Внутри сарай был освещен маленькой электролампочкой, работающей от аккумулятора. На столе лежала большая, как скатерть, топографическая карта нашего берега и Кронштадтской крепости, карта, где будто разлилась голубая краска моря, то более густая, то светлеющая, то есть с указаниями глубин, которые, если бы уж пришлось попасть под лед, были для нас, как вы сами понимаете, в совершенно одинаковой степени малоинтересны. Тут же на столе высилась стопка сложенных вчетверо полотнищ алого, почти огненного шелка.
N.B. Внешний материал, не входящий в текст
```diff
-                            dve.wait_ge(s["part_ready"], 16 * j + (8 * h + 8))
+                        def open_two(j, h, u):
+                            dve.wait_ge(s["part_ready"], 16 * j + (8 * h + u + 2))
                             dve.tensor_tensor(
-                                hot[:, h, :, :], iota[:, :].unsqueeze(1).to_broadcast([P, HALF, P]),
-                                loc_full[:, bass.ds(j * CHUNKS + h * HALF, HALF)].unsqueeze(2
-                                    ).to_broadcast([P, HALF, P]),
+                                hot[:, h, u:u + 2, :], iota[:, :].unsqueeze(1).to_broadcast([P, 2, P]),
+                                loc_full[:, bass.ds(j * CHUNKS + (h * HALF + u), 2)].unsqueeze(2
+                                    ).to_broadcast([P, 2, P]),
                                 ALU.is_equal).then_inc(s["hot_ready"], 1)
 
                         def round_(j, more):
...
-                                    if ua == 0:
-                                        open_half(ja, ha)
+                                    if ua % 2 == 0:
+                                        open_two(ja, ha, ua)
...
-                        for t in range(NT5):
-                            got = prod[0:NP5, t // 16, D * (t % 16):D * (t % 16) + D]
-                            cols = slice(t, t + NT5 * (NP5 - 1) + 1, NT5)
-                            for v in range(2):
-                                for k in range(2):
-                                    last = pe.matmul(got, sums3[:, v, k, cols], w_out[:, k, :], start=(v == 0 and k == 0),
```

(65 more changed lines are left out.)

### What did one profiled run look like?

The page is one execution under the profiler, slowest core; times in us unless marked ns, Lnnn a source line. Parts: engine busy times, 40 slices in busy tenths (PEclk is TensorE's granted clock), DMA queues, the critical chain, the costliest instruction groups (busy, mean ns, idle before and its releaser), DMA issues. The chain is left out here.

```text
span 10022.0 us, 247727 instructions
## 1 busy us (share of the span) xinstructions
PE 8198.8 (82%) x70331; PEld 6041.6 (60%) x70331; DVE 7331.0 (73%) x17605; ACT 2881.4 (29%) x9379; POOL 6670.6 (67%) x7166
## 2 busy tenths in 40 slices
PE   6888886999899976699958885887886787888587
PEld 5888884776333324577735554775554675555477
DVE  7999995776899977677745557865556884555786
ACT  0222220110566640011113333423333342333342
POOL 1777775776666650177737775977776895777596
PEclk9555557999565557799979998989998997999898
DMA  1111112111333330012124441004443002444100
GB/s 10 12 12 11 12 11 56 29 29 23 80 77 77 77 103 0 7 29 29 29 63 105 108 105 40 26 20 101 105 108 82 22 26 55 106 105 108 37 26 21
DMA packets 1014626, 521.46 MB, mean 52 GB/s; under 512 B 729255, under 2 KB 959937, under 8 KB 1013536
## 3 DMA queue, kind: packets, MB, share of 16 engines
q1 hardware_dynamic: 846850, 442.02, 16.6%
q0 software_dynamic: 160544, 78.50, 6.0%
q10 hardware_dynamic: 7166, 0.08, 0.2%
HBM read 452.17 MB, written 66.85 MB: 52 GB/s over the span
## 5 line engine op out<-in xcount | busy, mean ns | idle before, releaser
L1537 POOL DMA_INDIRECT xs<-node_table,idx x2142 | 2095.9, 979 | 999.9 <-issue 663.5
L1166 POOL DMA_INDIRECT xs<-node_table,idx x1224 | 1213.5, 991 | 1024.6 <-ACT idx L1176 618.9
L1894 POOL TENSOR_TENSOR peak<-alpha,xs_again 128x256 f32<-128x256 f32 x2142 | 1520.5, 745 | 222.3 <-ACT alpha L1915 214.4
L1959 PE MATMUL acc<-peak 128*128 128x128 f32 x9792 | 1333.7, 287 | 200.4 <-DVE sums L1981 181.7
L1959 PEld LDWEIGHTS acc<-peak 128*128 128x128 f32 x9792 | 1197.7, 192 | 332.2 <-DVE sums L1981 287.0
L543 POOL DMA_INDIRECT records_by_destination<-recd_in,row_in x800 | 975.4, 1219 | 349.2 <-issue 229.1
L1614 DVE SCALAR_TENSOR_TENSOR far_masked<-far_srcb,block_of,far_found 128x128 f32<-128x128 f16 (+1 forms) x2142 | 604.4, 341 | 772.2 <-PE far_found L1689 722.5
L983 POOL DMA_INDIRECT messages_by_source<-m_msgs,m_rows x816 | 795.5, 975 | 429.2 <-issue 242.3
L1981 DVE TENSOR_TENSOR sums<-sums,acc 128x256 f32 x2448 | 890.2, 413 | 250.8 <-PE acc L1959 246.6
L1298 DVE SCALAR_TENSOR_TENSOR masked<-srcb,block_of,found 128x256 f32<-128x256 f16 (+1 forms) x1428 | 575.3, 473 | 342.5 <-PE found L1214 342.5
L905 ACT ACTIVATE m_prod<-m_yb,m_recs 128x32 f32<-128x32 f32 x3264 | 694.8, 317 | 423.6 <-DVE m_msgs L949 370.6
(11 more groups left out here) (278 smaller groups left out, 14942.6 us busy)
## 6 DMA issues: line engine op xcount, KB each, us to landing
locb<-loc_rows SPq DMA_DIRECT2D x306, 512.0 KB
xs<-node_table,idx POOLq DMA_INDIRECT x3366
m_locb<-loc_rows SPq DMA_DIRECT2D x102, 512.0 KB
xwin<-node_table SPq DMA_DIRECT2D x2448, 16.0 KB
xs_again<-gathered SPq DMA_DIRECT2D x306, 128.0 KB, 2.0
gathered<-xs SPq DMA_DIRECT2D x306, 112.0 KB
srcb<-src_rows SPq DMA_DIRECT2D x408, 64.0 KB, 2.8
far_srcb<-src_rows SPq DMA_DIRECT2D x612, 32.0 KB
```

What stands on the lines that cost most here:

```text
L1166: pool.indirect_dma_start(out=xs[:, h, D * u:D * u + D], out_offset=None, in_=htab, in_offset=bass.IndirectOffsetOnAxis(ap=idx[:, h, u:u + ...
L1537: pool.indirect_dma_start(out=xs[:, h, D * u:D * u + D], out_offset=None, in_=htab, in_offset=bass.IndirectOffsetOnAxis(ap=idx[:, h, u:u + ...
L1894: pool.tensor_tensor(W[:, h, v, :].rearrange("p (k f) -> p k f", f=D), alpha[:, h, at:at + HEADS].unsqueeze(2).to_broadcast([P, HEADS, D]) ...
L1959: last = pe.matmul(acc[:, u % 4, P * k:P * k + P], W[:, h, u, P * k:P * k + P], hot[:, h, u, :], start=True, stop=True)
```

Как оказалось, это было шестнадцать - по числу саней - длинных красных вымпелов, приготовленных для нас.
Командиром нашего отряда был кронштадтский моряк Мельников, коммунист, когда-то механик миноносца "Новик", давно, чуть ли не с начала гражданской войны, воевавший на суше, водивший броневики и аэросани, смелый, спокойный красавец исполин, демонстративно сменивший в эти дни шинель на прежнюю морскую форму - на черный бушлат и бескозырку с ленточками.
Мы, добровольцы из Москвы, были обмундированы по-красноармейски. Ладошников, в солдатской папахе, с жестяной красной звездой, в серой шинели, стянутой поясным ремнем, раньше всех нас приобретший здесь, в отряде, военную собранность, подтянутость, сидел рядом со мной.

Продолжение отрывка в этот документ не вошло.